【第617回】 日一日新たな発見

人は長生きしたいと思うし、死にたくないはずである。人だけではなく動物にもそのような本能があるだろう。死の危険を感じれば、そうはさせじと必ず対抗してくる。はいそうですかと首を差し出すなどという例を聞いたことがない。
みんな長生きしたいのである。これを生物の本能というのだろう。本能というのは生物の創造主の意志ということになるだろう。この創造主は合気道的に云えば、宇宙を創り、万有万物を創り、宇宙楽園建設を生成化育している一元の大神ということになる。

注:科学がどんなに発達したといっても、宇宙がどのように、なんの為にできたのかを説明できない。合気道の教えが今のところ最先端のように思う。

長生きと言っても、人は精々125才ぐらいまでしか生きられないといわれるが、長生きとは、そこまで生きないまでも、自分が十分生きたということではないかと考える。だから個人差がある。一般的には、子供や若者は長生きしたなどとは思わないはずであるから、やはり80,90以上の高齢者に言えることだろう。長生きしたと思うのは、人が人として経験する一般的な経験をし、自分がしたかった事や、やるべき事を十分にやったことであろう。合気道的に云えば、自分の使命を果たしたということになるだろう。

長生きしたいという事は本能だけで片づけたのでは、面白くないし、満足できないだろう。何故、人は長生きしたいと無理してでも頑張るのか、その理由を見つけたい。
理由はいろいろあるだろう。ここで死んでは家族や会社に迷惑がかかるとか、家族や周りが悲しむだろうし、これから何もしてあげられないとか、自分の周りに対しての理由があるだろう。

長生きする、したいと思うもう片方の理由は、周りではなく、自分自身に対しての理由である。それは明日も新たな発見をすることであり、変わっていく自分を見る事である。変わっていくという事は、新しい発見があるということである。
このことは、日々己が変わっていくことに長生きの意味があるという事である。もし、昨日も今日も、去年も今年も新しい発見がなければ、己は変わらないから、いつ死んでも同じだから、長生きする意味は半減することになる。

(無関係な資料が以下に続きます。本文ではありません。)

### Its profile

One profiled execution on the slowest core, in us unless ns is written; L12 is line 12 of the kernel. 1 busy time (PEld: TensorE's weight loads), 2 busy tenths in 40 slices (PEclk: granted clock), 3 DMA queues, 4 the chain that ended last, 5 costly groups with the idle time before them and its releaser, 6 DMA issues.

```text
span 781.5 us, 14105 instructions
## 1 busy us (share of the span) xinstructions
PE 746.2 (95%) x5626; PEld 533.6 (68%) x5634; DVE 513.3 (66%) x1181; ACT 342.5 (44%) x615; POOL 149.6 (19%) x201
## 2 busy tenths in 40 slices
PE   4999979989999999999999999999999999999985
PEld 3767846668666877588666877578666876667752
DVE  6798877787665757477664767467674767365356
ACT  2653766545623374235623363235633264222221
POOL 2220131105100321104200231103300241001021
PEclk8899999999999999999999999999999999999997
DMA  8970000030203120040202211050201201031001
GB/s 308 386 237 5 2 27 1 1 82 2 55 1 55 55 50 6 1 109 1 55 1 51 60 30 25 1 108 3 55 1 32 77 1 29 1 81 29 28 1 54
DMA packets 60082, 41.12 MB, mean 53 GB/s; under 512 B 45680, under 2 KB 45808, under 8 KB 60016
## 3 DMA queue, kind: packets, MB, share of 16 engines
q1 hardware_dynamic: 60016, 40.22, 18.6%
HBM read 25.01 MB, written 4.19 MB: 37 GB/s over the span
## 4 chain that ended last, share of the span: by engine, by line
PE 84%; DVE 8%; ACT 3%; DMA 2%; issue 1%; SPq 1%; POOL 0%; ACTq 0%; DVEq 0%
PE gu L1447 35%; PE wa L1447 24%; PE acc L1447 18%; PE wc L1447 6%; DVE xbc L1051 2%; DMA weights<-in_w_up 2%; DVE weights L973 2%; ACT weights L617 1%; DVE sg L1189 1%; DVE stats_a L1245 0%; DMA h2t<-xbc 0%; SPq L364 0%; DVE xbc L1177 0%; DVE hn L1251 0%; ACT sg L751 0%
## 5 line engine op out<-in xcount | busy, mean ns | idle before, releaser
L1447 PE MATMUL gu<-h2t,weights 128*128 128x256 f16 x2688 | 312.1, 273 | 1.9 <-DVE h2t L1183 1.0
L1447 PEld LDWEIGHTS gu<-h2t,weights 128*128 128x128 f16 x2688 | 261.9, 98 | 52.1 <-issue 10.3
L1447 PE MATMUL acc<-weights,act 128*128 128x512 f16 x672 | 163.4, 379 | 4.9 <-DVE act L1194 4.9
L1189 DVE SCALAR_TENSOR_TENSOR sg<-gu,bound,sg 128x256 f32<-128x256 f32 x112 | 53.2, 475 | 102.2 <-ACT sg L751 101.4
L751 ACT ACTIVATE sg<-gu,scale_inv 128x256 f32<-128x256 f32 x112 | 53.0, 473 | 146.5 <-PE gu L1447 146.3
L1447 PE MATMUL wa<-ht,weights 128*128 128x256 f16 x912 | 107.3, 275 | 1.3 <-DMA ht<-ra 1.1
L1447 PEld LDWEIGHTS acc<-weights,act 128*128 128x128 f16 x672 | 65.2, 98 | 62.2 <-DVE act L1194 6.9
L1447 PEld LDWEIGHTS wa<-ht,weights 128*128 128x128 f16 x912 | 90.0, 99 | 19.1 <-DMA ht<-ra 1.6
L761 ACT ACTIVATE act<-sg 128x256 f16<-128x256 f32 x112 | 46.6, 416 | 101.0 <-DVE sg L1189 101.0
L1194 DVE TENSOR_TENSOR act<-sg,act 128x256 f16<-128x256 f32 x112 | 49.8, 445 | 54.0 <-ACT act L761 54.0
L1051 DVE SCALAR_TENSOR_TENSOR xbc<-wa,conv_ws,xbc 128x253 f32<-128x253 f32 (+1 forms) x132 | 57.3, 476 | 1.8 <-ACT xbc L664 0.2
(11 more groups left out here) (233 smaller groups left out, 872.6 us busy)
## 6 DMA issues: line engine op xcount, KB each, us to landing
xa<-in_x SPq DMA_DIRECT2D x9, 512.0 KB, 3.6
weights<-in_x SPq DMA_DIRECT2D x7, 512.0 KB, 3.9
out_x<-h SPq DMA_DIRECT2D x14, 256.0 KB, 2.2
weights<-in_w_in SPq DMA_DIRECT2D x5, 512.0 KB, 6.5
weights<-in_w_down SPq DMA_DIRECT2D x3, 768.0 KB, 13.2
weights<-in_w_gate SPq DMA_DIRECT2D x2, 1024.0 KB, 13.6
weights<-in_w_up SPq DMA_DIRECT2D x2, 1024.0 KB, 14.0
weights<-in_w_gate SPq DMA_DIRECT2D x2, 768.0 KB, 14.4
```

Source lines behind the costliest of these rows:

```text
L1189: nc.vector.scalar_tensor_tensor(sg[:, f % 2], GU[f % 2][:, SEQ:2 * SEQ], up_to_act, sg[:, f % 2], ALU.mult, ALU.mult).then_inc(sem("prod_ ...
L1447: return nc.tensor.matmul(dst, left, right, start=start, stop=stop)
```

長生きには、一般的な生活のほか、我々の世界の合気道での長生きもあるだろう。合気道修業も長生きが大事であるが、長生きするのは容易ではない。これは一般生活の比ではない。それは他の武道、芸道などでも非常に厳しいはずである。
合気道修業で長生きとは、長く修業を続けることであるが、長生きするために、日々新たな発見をしていくことだと考える。理論や技だけではなく、技をつかう身体の新しい発見もしていかなければならない。だから体が動かなくなるのを年のせいにしているようでは、長生きはできないだろう。

新たな発見をしていかなければ長生きはできないと書いたわけだが、自分は新たな発見など、生活でも合気道でもやっていないからと長生きを諦める必要はない。何故なら、実際は誰もが新しい発見をして、変わっているはずであるからである。ただ、それに気が付いていないし、意識していないだけなのである。
その証拠に、今、お前の命を頂戴すると凶器を突き付ければ、必ず反抗したり、逃げるはずである。明日の新たな発見、己が変わることを見たいと長生きしたいからである。
高齢者になったら、残り少なくなってくるわけだから、意識的に、日一日新たな発見をしていき、長生きを楽しみたいものである。